[Stored records]
---

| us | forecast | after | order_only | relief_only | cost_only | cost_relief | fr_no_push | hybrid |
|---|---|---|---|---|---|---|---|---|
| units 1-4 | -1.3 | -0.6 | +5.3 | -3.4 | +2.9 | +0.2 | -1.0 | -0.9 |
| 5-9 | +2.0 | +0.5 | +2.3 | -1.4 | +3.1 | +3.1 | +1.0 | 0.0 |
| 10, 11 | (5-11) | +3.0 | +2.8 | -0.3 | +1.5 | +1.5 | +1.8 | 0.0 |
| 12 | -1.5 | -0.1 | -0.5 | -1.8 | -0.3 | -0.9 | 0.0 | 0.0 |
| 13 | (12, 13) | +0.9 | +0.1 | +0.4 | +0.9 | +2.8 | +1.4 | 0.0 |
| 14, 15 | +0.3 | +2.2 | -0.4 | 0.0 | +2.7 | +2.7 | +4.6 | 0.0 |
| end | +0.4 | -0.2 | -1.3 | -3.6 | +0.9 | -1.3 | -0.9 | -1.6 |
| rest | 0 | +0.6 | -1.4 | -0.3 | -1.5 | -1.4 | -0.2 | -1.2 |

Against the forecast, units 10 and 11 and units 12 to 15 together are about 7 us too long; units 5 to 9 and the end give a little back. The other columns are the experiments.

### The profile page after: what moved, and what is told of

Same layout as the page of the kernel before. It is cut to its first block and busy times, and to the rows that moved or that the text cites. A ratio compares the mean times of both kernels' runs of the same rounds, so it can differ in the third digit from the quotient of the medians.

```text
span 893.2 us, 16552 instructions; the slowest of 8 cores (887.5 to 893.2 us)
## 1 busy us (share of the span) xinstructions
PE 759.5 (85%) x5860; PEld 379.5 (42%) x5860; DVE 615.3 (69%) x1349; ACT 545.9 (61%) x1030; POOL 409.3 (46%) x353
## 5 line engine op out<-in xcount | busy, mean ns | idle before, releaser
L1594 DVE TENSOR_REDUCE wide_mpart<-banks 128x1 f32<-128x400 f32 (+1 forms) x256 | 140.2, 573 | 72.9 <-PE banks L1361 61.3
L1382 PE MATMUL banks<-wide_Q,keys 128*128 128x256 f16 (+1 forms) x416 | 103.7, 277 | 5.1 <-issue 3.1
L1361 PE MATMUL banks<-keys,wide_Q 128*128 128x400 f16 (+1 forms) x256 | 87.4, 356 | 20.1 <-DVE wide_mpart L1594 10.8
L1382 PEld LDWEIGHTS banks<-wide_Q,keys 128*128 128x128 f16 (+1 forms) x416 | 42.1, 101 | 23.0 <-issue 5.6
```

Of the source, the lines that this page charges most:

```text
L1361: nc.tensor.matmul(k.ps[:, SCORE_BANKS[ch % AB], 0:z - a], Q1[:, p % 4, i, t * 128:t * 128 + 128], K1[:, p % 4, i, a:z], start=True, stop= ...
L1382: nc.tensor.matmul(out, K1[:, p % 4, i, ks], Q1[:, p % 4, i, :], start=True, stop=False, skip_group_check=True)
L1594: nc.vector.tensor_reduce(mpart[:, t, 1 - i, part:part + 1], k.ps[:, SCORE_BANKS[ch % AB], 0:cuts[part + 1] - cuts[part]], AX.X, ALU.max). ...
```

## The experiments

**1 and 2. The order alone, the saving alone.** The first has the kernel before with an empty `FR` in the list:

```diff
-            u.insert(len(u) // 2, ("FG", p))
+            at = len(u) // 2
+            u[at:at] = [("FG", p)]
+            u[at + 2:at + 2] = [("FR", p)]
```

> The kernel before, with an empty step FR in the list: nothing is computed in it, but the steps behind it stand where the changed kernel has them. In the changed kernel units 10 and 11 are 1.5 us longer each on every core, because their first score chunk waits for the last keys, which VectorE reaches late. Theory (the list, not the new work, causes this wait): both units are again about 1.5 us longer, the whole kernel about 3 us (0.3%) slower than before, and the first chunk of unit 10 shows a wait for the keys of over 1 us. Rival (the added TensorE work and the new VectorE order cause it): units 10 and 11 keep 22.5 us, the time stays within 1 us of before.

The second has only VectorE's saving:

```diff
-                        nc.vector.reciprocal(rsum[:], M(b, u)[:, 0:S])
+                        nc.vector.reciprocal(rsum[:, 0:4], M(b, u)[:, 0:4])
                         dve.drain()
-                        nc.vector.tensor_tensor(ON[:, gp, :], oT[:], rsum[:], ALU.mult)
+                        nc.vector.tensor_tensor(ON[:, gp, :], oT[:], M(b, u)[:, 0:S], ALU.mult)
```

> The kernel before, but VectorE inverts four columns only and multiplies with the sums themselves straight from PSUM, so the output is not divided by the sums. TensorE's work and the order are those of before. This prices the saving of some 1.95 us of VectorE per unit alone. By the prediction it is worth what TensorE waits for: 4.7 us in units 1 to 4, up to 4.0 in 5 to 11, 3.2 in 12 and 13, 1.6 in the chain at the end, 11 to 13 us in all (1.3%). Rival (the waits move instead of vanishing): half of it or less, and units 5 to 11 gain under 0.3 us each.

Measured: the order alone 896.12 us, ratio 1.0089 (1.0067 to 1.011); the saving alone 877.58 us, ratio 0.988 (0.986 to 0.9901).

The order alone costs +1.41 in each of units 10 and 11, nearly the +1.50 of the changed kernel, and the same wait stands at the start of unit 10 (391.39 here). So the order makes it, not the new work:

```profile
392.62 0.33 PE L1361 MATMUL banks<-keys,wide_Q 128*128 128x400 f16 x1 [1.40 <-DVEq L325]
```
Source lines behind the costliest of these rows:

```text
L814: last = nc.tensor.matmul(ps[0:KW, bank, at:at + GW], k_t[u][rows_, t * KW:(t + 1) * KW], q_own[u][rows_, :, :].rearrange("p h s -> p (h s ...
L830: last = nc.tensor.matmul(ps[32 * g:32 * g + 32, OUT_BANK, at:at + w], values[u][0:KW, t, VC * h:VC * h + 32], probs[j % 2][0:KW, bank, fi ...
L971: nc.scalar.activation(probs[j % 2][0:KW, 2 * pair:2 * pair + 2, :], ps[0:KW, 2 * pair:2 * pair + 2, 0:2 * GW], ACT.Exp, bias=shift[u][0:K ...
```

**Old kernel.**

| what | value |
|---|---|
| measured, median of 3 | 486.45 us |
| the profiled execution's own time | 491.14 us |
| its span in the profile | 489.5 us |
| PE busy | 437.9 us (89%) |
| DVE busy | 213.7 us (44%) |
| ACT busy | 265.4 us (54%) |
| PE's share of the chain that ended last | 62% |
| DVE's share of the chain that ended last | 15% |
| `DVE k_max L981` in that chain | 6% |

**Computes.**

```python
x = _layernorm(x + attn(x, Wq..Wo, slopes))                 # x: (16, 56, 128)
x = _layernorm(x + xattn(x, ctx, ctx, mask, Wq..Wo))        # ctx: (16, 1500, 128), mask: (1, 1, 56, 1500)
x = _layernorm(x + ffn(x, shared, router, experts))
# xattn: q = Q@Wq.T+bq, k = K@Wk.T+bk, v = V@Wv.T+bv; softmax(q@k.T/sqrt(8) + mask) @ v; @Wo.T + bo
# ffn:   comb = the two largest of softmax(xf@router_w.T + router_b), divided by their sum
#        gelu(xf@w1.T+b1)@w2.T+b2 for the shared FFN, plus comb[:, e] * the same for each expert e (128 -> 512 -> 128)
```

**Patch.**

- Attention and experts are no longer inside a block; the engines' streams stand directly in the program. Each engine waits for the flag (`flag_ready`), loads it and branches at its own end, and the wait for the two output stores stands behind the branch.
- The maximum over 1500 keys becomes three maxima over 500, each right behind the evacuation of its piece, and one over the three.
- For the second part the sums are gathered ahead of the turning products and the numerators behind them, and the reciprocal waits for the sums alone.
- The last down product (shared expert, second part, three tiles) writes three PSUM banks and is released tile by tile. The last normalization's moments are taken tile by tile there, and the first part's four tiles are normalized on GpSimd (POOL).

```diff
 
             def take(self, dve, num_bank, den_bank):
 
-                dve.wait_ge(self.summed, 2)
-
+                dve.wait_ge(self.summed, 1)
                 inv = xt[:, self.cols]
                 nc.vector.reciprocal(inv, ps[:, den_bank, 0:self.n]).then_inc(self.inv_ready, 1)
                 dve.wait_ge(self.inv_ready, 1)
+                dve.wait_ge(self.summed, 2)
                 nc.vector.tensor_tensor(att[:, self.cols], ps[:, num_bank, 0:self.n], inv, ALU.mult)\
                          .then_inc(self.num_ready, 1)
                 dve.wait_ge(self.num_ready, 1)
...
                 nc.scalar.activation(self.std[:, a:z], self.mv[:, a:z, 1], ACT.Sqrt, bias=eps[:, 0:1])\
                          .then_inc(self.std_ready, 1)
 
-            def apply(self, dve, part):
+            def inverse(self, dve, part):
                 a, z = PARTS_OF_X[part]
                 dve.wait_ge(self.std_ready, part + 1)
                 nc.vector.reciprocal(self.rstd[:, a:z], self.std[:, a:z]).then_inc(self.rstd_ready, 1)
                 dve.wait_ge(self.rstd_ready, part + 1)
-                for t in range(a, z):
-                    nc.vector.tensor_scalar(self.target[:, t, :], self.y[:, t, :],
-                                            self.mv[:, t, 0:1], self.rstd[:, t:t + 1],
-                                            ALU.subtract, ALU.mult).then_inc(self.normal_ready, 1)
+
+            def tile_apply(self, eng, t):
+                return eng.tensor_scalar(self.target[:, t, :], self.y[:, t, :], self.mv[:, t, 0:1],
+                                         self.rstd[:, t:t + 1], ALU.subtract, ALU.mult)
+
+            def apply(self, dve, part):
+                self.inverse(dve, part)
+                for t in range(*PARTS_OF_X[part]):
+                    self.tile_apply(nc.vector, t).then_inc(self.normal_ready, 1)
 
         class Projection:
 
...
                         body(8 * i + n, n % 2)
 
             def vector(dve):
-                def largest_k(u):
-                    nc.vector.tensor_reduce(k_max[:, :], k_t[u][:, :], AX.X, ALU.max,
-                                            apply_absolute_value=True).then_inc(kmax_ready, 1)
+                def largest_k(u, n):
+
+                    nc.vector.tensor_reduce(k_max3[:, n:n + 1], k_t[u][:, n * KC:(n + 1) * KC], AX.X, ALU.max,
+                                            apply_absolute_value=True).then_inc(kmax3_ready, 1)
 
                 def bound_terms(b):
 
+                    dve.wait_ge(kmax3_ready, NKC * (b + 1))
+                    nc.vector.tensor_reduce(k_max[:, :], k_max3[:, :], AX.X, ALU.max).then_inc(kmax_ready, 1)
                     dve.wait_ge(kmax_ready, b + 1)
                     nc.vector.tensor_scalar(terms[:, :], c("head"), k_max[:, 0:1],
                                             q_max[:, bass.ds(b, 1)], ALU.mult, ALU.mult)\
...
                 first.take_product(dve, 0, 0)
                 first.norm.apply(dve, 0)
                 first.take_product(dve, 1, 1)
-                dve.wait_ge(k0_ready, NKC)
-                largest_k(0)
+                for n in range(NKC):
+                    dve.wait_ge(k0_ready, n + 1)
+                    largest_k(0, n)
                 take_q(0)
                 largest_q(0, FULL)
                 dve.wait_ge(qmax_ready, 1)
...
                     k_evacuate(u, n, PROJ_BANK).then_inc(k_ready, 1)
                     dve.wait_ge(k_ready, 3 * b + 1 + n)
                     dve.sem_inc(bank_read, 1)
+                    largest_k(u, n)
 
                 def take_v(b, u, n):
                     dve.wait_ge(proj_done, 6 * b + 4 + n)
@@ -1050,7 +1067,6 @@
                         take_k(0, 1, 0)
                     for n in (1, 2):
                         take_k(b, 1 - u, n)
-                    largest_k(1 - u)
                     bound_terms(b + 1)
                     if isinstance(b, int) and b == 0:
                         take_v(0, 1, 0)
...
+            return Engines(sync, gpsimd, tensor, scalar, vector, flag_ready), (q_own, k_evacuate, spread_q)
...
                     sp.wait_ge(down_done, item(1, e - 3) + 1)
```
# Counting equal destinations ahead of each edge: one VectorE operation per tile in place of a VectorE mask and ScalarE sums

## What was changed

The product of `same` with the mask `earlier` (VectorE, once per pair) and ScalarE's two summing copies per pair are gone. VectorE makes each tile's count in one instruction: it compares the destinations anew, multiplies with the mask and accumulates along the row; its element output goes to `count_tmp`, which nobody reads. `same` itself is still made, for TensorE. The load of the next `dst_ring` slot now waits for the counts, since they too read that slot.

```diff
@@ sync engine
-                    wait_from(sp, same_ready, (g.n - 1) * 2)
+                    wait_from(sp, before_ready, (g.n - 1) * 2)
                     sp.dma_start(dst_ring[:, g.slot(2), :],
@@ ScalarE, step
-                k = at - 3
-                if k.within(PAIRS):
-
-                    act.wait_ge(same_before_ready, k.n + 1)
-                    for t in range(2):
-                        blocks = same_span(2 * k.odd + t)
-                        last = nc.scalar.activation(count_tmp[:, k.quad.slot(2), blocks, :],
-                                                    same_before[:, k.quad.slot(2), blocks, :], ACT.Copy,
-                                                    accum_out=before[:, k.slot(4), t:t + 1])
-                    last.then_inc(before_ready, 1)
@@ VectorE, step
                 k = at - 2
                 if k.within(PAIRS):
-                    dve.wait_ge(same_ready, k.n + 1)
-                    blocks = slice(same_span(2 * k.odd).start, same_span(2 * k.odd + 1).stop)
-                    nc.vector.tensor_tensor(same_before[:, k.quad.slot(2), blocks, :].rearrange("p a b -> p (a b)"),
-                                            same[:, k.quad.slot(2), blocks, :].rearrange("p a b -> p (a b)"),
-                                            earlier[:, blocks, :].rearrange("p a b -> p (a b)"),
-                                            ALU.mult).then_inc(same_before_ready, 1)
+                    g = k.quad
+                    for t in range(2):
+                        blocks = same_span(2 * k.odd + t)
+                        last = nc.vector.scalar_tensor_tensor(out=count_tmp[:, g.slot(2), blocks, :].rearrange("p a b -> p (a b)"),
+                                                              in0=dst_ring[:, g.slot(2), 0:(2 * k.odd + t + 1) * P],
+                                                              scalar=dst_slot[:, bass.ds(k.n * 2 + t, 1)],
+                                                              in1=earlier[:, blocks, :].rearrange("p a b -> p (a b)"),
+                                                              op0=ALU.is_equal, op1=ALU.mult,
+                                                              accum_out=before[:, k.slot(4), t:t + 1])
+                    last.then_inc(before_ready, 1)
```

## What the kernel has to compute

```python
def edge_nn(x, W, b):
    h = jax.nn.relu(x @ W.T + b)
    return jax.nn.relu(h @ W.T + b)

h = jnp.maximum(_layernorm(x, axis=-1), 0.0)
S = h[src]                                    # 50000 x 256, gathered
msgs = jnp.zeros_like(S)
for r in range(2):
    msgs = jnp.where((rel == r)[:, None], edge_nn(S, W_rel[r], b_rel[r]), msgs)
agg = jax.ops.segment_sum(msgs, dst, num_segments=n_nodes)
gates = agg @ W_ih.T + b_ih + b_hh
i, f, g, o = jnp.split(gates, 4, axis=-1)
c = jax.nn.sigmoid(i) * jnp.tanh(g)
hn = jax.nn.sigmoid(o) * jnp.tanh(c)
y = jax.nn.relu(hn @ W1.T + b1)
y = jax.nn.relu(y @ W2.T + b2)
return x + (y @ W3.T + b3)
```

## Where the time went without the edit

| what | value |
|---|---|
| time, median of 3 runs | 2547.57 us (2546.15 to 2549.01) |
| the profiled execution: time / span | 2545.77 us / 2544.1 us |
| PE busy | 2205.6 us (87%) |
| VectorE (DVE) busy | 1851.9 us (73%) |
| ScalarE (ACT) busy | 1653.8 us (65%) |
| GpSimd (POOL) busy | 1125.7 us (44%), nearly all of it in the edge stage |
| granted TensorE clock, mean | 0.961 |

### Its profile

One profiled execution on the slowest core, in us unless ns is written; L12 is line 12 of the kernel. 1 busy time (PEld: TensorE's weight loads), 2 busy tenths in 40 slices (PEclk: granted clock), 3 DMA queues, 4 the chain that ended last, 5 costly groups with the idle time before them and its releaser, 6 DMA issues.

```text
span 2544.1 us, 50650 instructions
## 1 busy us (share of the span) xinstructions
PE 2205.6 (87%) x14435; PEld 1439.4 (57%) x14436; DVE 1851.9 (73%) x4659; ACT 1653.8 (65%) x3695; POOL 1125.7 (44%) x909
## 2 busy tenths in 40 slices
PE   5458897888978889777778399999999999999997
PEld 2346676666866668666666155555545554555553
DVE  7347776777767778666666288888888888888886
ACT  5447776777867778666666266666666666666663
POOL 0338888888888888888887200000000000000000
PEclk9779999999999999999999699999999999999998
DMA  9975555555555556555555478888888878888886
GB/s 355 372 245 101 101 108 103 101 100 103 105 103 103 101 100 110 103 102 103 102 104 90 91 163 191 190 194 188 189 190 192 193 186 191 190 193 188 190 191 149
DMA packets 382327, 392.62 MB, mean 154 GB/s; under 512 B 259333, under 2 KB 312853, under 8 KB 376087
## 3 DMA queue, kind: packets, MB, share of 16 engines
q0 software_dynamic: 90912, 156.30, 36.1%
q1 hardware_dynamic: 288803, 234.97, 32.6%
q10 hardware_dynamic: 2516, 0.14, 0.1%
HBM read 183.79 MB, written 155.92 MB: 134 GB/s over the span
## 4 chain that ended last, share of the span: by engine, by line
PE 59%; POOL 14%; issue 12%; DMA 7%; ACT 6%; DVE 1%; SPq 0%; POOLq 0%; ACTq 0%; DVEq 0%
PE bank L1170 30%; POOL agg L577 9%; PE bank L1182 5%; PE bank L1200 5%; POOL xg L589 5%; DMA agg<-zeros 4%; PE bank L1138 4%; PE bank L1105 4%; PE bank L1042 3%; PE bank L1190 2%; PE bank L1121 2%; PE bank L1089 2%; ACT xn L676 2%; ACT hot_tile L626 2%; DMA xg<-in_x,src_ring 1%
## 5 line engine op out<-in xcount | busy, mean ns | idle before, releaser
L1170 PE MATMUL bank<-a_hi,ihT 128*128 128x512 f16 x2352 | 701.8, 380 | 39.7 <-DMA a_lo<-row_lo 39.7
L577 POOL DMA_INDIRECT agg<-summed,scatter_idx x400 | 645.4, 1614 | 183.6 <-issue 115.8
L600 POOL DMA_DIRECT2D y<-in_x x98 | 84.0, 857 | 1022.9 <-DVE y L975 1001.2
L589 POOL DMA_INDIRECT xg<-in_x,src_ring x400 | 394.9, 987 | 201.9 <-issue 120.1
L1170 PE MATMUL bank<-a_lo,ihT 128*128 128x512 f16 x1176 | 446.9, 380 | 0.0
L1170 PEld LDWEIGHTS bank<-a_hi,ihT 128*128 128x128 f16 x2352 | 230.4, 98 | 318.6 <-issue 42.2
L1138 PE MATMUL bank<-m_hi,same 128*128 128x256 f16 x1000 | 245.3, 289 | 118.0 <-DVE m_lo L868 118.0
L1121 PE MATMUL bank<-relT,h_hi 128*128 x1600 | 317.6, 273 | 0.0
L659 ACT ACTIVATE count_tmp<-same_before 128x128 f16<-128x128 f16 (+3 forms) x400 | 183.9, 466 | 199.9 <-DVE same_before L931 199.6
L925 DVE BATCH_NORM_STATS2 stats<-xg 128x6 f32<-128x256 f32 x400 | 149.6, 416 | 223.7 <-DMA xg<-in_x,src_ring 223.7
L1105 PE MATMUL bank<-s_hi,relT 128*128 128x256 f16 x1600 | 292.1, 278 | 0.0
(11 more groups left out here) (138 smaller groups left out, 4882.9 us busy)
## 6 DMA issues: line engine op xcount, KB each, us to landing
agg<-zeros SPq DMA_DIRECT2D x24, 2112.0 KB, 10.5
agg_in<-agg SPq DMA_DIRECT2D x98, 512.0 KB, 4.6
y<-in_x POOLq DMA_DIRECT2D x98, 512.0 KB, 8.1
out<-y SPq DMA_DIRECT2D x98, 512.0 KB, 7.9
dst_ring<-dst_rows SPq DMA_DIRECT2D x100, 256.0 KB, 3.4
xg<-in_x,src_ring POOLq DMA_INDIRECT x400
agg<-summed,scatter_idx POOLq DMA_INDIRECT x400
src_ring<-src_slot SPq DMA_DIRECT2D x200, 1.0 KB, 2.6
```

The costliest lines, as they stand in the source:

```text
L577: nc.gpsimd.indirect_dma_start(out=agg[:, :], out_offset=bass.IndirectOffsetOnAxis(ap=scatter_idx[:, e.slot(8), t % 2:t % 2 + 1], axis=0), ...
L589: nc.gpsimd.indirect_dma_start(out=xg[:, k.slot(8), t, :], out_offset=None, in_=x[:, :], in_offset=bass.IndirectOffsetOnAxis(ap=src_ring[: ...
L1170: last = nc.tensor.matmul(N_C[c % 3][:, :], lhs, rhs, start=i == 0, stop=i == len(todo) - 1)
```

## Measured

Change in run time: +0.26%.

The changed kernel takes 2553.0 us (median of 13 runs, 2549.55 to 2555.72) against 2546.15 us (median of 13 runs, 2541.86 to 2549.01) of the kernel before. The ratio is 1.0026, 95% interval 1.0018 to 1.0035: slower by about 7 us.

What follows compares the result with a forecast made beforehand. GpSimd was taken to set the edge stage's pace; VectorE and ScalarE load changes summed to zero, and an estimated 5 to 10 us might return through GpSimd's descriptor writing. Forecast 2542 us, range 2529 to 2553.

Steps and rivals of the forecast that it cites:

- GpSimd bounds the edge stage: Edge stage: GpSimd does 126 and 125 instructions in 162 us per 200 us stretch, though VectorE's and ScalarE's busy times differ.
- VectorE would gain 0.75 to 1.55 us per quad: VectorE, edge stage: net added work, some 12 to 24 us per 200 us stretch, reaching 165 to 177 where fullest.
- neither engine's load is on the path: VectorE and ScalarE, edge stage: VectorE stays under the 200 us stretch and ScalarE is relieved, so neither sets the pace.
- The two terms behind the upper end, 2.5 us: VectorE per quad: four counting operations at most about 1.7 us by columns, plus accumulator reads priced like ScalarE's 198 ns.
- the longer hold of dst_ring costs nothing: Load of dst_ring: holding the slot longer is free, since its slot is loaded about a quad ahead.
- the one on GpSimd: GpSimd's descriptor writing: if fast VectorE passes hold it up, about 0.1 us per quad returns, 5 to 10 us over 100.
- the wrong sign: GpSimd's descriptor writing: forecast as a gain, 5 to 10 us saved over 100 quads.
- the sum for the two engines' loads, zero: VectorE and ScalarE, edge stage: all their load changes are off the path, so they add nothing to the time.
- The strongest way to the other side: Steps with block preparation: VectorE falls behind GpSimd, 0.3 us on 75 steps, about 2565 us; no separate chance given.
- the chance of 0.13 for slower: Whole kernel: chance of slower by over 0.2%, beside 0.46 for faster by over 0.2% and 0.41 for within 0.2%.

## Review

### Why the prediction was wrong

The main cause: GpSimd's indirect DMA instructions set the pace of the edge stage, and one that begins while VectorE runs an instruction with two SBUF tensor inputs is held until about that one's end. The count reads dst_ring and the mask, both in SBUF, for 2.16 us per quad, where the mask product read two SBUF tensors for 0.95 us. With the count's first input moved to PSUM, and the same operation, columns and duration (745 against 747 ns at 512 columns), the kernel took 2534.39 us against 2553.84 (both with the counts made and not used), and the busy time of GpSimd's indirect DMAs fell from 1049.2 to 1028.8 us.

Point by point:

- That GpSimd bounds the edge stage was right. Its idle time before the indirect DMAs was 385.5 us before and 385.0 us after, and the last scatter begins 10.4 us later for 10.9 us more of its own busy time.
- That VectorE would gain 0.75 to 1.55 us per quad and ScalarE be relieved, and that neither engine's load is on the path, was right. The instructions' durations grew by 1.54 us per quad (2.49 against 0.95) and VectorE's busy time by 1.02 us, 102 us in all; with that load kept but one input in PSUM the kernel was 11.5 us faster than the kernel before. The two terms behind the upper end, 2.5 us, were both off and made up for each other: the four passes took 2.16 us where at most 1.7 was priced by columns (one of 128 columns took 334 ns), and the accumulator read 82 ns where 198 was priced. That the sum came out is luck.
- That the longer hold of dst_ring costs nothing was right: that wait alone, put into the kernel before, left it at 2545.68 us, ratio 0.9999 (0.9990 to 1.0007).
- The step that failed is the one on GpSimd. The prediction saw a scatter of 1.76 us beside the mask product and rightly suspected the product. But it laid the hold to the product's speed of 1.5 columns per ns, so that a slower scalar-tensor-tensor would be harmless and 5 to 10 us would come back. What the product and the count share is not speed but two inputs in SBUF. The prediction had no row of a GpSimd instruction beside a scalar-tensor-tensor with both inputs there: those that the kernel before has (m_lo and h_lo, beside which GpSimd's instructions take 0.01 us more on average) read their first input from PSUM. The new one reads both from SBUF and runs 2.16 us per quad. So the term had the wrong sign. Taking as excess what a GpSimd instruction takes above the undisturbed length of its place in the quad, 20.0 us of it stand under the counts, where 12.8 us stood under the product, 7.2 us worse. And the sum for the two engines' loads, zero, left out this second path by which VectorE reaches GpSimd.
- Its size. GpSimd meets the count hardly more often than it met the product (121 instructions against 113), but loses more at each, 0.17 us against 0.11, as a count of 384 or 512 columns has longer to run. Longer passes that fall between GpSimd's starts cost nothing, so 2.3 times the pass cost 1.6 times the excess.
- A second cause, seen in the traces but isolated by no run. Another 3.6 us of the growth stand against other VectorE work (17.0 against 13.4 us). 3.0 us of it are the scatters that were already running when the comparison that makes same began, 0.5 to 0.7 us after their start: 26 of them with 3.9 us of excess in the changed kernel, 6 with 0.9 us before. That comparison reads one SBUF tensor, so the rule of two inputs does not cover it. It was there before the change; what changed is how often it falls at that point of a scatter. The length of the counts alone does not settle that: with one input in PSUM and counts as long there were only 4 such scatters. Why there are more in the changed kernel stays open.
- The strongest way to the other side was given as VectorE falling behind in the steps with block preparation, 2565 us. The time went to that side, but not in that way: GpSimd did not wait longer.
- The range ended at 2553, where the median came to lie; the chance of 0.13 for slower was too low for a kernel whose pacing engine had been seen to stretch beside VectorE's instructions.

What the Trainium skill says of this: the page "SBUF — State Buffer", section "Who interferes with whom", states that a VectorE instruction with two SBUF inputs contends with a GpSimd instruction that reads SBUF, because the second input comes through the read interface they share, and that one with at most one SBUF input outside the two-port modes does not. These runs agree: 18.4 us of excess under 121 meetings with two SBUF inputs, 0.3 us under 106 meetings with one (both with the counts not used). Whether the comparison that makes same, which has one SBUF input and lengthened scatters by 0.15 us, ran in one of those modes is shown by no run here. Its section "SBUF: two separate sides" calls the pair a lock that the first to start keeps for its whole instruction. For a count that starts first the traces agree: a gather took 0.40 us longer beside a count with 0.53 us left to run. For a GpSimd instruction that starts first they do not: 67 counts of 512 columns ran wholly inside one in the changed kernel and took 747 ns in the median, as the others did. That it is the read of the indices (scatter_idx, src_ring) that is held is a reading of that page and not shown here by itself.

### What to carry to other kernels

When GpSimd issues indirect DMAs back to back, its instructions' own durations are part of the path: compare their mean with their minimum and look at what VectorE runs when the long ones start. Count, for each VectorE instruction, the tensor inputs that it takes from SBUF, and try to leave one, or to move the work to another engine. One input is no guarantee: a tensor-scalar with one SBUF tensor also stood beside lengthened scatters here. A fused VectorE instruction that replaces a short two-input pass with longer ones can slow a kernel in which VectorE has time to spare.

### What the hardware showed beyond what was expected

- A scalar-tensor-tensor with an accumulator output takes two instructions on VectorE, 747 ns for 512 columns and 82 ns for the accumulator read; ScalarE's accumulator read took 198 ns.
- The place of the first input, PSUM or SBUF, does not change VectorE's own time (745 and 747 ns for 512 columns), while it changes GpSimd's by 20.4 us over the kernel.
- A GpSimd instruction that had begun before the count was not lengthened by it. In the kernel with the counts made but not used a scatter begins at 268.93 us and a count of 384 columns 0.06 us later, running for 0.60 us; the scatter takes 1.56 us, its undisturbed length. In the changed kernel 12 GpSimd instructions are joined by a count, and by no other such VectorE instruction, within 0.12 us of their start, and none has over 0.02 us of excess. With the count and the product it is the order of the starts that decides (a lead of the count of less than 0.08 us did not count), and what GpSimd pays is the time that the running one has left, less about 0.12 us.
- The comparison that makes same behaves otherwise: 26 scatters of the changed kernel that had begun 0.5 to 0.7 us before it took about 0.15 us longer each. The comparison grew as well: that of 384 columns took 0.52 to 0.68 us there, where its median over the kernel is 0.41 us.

---

• AIM OF THE EXERCISE: Could you work out how many lines of the data above contain the word "POOLq"? Give only the number.

• EXPECTED ANSWER: 4